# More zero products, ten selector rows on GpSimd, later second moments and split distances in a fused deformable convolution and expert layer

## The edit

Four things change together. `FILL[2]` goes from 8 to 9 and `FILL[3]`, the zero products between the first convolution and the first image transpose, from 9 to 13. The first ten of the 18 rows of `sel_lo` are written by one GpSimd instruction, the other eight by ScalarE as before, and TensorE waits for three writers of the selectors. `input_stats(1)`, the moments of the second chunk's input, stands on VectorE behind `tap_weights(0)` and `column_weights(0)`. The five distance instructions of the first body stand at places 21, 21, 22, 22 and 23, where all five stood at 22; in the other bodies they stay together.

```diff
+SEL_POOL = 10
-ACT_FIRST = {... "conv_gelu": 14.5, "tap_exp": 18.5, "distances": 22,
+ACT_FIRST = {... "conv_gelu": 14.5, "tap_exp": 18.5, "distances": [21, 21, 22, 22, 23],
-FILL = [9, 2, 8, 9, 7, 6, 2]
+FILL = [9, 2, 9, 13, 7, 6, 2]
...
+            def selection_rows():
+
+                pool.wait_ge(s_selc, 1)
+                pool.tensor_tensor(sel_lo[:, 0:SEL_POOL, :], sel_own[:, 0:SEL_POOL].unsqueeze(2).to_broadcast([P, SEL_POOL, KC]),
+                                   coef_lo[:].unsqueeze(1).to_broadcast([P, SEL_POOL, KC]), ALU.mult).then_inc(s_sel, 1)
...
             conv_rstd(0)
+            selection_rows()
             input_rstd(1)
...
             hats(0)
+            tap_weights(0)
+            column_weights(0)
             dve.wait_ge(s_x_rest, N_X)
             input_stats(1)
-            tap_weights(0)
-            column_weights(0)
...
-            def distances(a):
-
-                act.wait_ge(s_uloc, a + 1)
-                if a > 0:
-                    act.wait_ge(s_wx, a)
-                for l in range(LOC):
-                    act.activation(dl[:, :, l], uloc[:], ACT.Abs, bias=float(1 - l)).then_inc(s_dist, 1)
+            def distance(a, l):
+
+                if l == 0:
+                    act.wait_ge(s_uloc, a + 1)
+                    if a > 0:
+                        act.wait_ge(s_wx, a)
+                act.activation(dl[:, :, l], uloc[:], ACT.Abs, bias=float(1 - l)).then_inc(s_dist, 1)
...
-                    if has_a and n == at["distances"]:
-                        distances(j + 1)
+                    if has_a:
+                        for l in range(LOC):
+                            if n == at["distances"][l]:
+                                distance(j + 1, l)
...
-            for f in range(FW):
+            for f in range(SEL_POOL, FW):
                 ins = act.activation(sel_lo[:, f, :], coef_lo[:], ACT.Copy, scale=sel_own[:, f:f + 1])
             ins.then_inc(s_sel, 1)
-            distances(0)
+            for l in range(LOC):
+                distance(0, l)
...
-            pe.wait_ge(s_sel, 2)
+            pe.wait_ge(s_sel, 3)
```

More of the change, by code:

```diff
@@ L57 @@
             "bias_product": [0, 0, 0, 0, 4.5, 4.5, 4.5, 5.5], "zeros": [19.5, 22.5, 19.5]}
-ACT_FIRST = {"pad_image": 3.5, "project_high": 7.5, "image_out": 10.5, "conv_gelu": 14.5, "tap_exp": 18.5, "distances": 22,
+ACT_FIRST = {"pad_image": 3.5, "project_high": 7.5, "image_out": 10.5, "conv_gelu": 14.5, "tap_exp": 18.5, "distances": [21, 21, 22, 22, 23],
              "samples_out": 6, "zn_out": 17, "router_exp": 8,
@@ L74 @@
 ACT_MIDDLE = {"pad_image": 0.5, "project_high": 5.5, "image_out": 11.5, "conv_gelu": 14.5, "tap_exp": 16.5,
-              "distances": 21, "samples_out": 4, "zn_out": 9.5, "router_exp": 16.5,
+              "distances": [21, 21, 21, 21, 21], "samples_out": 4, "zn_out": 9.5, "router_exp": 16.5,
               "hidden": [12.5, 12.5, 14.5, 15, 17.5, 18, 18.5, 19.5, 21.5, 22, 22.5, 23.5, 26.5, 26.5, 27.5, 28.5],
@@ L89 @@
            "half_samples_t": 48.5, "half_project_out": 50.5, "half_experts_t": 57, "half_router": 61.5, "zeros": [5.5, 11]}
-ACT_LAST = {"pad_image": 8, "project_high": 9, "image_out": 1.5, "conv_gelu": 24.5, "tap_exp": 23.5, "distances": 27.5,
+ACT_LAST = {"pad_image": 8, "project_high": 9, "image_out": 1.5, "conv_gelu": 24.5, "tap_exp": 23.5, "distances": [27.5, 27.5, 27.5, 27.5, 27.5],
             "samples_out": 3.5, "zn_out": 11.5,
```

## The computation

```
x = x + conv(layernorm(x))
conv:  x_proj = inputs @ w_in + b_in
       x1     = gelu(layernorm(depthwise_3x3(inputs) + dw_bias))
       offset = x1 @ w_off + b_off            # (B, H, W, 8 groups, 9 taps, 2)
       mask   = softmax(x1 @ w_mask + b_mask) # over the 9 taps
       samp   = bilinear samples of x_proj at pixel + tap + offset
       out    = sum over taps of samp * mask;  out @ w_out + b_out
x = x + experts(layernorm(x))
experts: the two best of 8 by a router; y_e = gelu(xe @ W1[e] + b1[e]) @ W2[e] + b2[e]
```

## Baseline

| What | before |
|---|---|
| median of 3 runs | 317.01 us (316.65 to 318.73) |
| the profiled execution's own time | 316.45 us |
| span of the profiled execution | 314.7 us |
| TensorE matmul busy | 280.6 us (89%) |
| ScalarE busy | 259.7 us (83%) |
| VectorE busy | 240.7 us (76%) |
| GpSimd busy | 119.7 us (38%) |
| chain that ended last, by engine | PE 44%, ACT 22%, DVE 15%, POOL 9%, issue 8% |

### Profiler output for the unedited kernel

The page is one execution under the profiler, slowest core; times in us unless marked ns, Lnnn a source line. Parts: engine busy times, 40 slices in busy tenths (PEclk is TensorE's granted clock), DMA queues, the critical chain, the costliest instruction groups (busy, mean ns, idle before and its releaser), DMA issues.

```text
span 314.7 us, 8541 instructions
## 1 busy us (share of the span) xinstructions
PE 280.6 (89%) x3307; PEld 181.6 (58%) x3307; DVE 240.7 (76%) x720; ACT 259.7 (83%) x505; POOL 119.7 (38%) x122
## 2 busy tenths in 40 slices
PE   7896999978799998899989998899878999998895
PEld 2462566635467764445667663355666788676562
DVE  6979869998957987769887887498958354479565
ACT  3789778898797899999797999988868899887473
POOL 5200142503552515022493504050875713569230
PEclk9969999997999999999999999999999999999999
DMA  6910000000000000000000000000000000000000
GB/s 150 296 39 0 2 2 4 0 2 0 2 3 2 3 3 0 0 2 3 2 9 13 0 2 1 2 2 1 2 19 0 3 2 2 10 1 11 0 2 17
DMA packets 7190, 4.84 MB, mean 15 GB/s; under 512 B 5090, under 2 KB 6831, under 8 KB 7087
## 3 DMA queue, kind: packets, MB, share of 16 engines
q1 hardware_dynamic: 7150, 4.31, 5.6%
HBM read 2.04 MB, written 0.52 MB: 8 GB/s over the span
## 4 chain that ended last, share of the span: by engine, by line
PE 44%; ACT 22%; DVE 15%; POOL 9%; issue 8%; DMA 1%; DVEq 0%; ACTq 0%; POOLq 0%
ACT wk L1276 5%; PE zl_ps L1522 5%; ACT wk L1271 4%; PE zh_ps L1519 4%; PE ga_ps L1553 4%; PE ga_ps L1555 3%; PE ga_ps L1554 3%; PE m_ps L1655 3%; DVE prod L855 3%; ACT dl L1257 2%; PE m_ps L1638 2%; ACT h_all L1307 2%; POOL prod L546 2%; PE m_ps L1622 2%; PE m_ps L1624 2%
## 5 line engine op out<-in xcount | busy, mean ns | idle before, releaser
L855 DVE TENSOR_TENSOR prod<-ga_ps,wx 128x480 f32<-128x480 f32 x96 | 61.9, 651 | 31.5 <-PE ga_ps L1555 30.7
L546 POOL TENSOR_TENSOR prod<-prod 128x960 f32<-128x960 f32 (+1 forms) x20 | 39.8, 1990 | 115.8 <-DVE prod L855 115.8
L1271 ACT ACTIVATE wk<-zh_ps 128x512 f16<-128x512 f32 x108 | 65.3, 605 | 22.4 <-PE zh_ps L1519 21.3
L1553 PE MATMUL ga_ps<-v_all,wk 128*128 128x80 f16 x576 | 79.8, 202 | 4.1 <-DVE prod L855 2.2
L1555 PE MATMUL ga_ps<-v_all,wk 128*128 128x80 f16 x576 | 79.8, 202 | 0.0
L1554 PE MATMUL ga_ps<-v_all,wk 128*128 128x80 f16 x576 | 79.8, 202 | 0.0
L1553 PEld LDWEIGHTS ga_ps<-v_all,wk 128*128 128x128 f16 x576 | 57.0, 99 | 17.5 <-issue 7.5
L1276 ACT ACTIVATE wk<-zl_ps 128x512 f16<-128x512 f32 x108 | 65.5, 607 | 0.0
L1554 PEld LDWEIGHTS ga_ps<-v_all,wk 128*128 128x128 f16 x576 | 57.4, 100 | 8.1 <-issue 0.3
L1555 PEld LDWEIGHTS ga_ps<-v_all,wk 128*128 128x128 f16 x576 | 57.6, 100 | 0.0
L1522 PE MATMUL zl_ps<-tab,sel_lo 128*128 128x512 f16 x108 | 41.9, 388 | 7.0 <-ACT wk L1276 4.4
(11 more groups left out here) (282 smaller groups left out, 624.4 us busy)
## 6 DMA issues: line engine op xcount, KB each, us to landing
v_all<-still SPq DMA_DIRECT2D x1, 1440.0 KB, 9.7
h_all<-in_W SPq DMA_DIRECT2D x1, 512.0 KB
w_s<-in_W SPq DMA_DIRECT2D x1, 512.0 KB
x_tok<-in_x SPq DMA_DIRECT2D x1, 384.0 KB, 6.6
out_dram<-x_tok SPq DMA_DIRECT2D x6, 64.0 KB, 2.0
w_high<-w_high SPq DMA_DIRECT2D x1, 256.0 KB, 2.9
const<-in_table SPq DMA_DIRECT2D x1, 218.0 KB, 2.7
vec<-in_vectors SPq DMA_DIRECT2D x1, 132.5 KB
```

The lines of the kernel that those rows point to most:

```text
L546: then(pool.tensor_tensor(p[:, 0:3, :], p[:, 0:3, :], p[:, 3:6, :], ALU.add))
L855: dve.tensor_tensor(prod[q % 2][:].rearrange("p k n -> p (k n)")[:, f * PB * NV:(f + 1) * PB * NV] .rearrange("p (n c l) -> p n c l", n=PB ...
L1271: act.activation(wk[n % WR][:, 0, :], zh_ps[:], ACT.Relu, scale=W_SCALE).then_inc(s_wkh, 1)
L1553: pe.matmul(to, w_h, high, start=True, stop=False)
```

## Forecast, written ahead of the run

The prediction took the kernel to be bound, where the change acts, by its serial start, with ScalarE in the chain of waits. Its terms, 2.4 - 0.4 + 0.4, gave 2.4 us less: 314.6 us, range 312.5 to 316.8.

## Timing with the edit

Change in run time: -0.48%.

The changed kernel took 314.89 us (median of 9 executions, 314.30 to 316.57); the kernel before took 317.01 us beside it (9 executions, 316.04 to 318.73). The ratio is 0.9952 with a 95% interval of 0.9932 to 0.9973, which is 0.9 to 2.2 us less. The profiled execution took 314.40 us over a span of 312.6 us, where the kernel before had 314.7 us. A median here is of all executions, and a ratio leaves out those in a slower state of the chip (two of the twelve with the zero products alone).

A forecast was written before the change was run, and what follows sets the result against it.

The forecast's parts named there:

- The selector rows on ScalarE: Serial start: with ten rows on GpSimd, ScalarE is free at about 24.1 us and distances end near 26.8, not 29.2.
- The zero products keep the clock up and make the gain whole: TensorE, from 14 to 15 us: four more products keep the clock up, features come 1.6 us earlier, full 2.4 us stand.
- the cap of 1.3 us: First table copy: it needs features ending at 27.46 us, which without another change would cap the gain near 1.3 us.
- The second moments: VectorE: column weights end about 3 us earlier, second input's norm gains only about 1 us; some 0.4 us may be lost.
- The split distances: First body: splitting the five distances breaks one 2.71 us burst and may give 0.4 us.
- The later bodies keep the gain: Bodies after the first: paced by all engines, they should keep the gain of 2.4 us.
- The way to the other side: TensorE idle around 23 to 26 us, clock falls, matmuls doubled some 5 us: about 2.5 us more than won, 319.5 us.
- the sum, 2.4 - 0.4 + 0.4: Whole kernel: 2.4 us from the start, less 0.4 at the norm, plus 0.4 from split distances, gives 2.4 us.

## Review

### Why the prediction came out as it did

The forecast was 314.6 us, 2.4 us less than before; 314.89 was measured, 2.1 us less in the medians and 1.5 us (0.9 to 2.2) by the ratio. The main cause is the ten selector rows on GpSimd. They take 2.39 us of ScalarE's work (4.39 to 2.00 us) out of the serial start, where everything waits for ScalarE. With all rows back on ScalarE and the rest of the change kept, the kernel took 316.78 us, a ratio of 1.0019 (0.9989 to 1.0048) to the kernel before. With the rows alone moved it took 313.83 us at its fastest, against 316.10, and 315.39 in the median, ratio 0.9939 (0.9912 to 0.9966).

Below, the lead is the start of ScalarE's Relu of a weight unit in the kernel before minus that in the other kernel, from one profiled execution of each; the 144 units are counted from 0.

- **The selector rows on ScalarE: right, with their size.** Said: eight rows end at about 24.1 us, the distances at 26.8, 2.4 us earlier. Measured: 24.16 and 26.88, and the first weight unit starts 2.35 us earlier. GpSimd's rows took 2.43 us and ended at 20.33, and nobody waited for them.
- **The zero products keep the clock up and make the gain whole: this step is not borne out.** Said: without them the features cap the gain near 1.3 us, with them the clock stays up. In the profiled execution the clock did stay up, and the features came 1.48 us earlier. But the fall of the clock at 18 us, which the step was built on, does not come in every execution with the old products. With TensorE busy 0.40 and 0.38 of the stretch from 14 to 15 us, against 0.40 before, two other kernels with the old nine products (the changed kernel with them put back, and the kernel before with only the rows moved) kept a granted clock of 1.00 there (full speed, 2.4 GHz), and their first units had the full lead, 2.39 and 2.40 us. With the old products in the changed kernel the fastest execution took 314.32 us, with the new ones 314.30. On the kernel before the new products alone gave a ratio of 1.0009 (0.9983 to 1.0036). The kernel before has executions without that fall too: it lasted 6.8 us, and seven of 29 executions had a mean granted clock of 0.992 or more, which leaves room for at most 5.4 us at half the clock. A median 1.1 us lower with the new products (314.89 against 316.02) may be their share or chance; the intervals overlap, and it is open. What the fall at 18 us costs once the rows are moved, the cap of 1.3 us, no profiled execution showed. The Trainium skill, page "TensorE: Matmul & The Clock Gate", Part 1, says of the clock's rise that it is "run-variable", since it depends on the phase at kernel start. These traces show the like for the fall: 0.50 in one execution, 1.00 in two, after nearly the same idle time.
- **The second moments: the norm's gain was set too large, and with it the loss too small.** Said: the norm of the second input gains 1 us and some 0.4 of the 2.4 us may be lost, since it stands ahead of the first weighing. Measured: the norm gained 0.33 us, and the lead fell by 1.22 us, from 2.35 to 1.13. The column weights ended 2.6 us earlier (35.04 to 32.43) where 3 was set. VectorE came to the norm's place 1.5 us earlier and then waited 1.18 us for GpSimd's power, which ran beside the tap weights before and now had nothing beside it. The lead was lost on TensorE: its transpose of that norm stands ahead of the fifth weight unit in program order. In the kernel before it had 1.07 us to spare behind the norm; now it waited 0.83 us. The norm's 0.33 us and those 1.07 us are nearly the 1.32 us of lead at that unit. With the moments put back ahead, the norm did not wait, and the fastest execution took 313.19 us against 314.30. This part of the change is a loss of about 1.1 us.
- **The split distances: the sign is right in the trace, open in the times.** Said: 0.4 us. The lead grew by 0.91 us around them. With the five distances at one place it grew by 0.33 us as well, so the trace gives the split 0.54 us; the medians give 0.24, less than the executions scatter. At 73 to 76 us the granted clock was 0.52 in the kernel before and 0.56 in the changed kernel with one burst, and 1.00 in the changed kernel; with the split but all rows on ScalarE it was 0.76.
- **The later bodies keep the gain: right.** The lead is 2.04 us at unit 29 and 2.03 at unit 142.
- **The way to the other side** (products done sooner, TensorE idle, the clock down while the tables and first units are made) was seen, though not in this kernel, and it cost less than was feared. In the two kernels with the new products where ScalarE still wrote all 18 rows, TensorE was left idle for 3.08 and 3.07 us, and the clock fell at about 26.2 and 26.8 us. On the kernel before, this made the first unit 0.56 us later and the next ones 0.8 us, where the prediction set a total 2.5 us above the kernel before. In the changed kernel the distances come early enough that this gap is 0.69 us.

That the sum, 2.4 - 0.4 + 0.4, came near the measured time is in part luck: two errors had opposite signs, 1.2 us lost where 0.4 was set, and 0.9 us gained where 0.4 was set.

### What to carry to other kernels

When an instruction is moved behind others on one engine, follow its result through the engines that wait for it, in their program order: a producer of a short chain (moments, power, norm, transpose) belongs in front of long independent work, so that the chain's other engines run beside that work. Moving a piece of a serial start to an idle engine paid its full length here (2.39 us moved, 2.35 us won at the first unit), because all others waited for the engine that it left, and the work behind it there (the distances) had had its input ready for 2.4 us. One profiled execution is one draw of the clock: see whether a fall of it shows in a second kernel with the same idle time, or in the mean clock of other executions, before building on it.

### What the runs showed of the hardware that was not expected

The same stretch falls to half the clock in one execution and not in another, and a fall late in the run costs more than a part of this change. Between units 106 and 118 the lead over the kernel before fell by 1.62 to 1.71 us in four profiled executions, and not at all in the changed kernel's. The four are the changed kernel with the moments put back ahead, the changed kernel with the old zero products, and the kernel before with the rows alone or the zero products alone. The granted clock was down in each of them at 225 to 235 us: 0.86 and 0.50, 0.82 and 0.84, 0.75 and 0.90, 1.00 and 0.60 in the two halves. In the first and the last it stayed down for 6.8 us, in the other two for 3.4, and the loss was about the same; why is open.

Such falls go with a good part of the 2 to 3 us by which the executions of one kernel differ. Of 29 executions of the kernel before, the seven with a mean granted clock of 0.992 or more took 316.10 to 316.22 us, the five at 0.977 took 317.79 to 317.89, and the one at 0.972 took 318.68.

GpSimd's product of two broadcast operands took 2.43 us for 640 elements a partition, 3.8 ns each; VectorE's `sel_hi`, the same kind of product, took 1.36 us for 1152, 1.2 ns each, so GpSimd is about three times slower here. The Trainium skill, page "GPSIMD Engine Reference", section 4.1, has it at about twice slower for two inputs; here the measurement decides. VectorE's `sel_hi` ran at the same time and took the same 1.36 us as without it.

++++++++++++++++++++

§ DIRECTIONS FOR THIS TASK:
Your task is to retype the entries verbatim, starting with the line that holds "### What the" and stopping after the line that holds "The same stretch".

§ YOUR RESPONSE:
### What the runs showed of the hardware that was not expected

The same stretch falls to half the clock in one execution and not in another, and a fall late in the run costs more than a part of this change. Between units 106 and 118 the lead over the kernel before fell by 1.62 to 1.71 us in four profiled executions, and not at all in the changed kernel's. The four are the changed kernel with the moments put back ahead, the changed kernel with the old zero products, and the kernel before with the rows alone or the zero products alone. The granted clock was down in each of them at 225 to 235 us: 0.86 and 0.50, 0.82 and 0.84, 0.75 and 0.90, 1.00 and 0.60 in the two halves. In the first and the last it stayed down for 6.8 us, in the other two for 3.4, and the loss was about the same; why is open.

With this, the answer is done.